India were left looking to captain Virat Kohli after New Zealand struck twice in quick succession to end their promising start in the inaugural World Test Championship final at Southampton on Saturday.
After rain meant Friday’s first day was washed out without a ball bowled, Rohit Sharma and Shumban Gill shared a fifty stand after New Zealand captain Kane Williamson won the toss in overcast conditions that promised to assist his powerful pace attack.
But both openers fell shortly before lunch on the second day, with India 69-2 at the interval.
Kohli was six not out and the experienced Cheteshwar Pujara unbeaten on nought.
First-change Kyle Jamieson made the breakthrough when he dismissed Rohit for 34 and the towering paceman had miserly figures of 1-10 in seven overs at lunch.

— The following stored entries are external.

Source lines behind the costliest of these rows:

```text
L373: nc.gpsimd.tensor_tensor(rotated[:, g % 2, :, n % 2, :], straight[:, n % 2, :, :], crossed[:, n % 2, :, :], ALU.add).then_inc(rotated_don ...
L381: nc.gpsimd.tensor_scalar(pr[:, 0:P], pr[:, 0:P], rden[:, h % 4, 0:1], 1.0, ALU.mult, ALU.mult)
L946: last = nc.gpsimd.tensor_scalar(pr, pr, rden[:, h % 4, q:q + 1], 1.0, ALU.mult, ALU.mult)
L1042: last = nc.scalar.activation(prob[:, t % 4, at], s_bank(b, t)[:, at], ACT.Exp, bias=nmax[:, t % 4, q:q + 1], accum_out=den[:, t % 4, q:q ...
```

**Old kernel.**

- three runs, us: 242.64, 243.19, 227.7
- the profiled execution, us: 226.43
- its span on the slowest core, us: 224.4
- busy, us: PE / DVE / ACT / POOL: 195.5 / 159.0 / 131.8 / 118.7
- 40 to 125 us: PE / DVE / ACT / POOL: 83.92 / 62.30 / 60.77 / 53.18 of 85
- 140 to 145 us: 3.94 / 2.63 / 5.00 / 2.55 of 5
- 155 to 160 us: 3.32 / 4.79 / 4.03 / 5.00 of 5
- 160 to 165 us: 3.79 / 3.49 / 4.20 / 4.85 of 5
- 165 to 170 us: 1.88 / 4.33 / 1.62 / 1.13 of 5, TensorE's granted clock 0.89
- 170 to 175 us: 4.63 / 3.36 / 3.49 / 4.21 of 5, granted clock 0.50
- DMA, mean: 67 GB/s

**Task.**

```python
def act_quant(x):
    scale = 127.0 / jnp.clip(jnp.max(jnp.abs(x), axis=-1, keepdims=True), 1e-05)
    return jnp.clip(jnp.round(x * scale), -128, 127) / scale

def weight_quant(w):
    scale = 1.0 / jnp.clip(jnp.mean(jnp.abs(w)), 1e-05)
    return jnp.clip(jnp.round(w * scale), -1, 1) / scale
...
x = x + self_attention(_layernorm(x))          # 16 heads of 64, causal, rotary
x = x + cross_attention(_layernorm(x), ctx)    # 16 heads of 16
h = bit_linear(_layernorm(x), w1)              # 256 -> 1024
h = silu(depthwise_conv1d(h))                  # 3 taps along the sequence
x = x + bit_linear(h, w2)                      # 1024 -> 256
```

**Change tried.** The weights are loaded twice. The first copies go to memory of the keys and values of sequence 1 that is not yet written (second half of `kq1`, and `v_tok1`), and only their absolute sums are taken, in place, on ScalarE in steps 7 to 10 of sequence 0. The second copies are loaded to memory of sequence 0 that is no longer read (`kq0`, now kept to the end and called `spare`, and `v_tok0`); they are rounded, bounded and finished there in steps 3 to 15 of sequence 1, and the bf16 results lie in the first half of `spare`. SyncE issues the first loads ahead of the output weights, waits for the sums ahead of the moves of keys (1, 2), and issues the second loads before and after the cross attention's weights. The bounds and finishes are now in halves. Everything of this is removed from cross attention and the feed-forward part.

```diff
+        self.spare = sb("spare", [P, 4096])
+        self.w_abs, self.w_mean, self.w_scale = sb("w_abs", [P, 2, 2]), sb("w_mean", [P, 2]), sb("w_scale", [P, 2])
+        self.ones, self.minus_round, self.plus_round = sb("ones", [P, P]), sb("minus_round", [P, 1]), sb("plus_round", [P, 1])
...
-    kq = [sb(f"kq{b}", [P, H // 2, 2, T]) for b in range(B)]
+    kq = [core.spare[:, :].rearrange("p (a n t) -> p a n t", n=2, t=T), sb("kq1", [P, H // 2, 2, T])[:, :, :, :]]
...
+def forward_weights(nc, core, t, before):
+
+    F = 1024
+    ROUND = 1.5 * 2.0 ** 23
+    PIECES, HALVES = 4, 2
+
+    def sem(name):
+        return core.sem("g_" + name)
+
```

India’s 62-1 soon became 63-2 when Gill was caught behind off left-arm paceman Neil Wagner for 28.
Rohit and Gill made an excellent start amid New Zealand’s swing and seam, even if a still-wet outfield meant they did not always get full value for shots and the switched-on floodlights added to the difficulty of batting against a red ball.

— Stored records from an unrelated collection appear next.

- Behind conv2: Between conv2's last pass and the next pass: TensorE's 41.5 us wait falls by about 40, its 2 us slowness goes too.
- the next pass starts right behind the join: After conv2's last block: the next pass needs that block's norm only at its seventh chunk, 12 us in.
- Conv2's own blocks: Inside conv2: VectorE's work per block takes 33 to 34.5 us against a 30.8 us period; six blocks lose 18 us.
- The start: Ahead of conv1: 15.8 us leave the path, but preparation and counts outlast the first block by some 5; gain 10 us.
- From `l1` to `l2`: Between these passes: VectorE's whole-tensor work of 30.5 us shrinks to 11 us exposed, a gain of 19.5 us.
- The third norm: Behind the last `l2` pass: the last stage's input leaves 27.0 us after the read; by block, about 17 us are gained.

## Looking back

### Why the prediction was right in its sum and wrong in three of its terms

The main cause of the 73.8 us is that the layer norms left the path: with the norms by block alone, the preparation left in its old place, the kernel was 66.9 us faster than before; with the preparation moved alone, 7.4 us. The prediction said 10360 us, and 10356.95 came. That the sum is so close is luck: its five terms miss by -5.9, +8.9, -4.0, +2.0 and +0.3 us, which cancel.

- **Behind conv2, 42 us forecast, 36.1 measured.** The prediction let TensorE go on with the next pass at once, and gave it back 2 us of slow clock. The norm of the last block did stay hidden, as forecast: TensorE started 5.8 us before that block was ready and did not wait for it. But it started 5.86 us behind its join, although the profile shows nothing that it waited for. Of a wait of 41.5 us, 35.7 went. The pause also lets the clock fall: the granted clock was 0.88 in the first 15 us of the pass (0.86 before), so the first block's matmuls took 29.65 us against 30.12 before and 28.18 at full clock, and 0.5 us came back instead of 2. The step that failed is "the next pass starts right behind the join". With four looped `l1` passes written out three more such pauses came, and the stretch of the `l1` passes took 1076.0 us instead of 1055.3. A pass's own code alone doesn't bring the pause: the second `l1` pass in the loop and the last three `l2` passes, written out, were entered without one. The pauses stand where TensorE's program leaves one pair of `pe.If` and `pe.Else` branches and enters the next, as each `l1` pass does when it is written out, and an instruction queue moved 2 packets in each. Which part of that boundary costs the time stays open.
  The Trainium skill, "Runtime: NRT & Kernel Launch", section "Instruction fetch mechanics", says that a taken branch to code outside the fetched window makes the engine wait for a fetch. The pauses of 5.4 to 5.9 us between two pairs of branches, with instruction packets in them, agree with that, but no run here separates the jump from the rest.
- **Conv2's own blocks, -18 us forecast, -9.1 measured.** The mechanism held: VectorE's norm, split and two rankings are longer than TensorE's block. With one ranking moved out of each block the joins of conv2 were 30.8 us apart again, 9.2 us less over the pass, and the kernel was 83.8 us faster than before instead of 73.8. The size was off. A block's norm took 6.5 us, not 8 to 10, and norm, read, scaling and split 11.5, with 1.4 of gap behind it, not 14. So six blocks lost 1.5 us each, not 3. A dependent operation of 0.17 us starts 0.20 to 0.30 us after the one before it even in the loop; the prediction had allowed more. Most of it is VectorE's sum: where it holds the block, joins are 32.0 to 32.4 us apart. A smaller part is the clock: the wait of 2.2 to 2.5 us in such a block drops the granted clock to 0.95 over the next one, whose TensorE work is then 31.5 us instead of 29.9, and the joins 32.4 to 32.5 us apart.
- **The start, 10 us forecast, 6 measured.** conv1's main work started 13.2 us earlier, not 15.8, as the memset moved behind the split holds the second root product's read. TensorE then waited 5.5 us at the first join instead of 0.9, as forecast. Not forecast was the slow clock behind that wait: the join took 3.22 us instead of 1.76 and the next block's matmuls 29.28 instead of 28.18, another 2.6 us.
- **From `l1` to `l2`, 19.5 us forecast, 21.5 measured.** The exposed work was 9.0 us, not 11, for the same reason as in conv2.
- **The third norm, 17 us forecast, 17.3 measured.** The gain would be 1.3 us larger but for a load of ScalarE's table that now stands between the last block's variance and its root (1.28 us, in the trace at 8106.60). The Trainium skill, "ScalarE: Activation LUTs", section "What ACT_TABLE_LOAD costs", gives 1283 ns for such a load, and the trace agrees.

Sharma confidently clipped the first ball of the match, from Tim Southee, off his pads for three before hitting him for two fours in the seventh over.
Gill showed his class by driving Jamieson down the ground for four.

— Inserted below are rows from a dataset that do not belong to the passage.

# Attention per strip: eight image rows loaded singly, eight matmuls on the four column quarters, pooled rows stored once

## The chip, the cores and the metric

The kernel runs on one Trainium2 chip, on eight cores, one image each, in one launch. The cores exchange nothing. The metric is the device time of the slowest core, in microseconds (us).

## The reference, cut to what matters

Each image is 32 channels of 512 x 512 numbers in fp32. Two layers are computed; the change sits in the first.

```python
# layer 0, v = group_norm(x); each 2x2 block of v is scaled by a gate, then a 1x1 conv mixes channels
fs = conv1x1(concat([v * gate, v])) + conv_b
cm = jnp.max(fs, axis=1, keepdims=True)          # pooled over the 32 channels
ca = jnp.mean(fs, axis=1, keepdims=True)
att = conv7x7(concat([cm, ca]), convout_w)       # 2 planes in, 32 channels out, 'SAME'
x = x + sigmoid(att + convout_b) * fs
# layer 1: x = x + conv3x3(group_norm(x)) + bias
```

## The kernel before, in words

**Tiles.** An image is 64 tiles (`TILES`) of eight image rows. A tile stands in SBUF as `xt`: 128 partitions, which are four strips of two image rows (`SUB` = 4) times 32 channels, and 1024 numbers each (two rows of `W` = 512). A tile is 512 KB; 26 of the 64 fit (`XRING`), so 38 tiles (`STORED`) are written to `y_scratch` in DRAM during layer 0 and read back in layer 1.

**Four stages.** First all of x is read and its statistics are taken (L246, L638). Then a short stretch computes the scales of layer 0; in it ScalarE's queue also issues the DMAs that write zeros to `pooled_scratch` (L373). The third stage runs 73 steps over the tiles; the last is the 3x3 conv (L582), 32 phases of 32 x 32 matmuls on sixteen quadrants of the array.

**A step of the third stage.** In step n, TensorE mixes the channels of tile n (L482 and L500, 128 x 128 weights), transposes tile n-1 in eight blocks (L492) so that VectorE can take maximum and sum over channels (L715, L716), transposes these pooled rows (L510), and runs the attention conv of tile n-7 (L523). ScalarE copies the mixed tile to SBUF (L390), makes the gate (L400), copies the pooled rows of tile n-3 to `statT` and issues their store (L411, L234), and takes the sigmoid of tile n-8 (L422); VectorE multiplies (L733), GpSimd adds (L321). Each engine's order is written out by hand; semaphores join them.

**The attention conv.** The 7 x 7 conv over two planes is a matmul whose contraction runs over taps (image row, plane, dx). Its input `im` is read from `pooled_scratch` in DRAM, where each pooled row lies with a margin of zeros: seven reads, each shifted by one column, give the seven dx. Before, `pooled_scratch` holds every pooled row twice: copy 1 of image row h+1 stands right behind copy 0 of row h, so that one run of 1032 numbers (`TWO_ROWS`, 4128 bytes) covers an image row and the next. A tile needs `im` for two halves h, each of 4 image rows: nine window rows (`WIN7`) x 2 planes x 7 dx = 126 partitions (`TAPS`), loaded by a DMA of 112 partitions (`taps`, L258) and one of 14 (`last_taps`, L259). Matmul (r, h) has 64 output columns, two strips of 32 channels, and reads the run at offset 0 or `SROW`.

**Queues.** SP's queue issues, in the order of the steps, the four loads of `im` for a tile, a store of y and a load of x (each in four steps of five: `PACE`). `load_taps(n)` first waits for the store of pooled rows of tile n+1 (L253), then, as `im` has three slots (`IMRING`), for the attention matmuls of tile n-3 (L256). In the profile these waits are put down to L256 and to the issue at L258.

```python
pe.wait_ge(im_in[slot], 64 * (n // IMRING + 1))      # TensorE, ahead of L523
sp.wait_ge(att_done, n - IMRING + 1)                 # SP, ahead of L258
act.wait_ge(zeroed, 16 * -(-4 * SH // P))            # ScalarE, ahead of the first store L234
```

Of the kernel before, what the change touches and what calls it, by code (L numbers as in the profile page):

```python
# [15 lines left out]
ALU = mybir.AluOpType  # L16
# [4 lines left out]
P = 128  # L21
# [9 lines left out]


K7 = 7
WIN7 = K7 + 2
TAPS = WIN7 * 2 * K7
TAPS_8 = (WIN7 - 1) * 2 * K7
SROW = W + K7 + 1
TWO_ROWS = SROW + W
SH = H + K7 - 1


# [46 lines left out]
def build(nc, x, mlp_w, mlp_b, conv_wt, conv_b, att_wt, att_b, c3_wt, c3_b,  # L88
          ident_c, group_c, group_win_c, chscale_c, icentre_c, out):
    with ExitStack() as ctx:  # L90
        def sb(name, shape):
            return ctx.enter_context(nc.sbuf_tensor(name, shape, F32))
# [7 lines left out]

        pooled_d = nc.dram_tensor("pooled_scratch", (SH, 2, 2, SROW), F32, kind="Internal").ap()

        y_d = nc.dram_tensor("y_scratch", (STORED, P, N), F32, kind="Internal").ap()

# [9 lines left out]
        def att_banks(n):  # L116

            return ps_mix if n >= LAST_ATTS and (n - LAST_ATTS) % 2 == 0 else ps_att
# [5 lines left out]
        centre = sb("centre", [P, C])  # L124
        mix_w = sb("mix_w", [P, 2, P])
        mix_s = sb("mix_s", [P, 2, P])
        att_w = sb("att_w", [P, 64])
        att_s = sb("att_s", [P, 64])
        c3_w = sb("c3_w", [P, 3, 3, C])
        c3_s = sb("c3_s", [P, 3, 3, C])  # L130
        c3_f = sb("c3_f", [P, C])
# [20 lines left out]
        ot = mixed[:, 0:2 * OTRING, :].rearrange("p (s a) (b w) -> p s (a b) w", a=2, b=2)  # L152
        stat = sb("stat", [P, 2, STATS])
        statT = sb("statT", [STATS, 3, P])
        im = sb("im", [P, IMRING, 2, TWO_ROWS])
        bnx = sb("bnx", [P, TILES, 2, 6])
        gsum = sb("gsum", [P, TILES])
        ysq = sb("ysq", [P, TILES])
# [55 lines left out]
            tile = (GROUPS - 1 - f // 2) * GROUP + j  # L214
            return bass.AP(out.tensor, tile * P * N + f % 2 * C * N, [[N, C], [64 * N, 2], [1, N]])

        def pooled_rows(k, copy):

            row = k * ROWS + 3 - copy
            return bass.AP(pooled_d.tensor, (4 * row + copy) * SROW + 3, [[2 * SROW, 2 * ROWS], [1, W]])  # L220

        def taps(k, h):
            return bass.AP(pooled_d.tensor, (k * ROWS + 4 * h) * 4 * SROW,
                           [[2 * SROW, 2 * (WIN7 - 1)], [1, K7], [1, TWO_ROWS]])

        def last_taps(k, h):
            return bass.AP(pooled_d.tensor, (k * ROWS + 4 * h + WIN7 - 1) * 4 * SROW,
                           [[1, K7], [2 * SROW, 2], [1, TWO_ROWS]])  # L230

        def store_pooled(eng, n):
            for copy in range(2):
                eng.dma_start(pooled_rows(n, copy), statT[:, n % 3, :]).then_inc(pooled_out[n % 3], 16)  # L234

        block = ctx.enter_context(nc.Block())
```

But he had a nasty moment on 23 when hit flush on the grille of his helmet by a seaming delivery from Jamieson that leapt off a good length.
Rohit, to the delight of India’s vocal supporters in the ground, brought up the fifty partnership with a stylish cover-driven four off all-rounder Colin de Grandhomme.
The openers’ form was all the more impressive given this was India’s first test since March whereas only last week New Zealand completed a 1-0 series win over England with an eight-wicket victory at Edgbaston.
But Rohit’s 68-ball innings featuring six fours ended when he edge a late-swinging delivery from Jamieson to third slip where Southee held an excellent low catch, diving to his right.
Gill followed soon afterwards for 28, edging Wagner to BJ Watling in what the New Zealand wicketkeeper has said will be his last match before retirement.
While a standard men’s Test lasts a maximum of five days, this fixture can be extended into a sixth day should match referee Chris Broad decide that is the only way to make up time lost to bad weather.
This match, the culmination of two years of series between the leading Test nations that ended with New Zealand qualifying ahead of India, is worth $1.6 million to the winners and $800,000 to the runners-up.
The India team lined-up for the pre-match national anthems all wearing black armbands as a mark of respect following the death of national track legend Milkha Singh at the age of 91.
Singh, a four-times Asian Games gold medallist who was dubbed the ‘Flying Sikh’, died from Covid-19 in a hospital in the north Indian city of Chandigarh late Friday.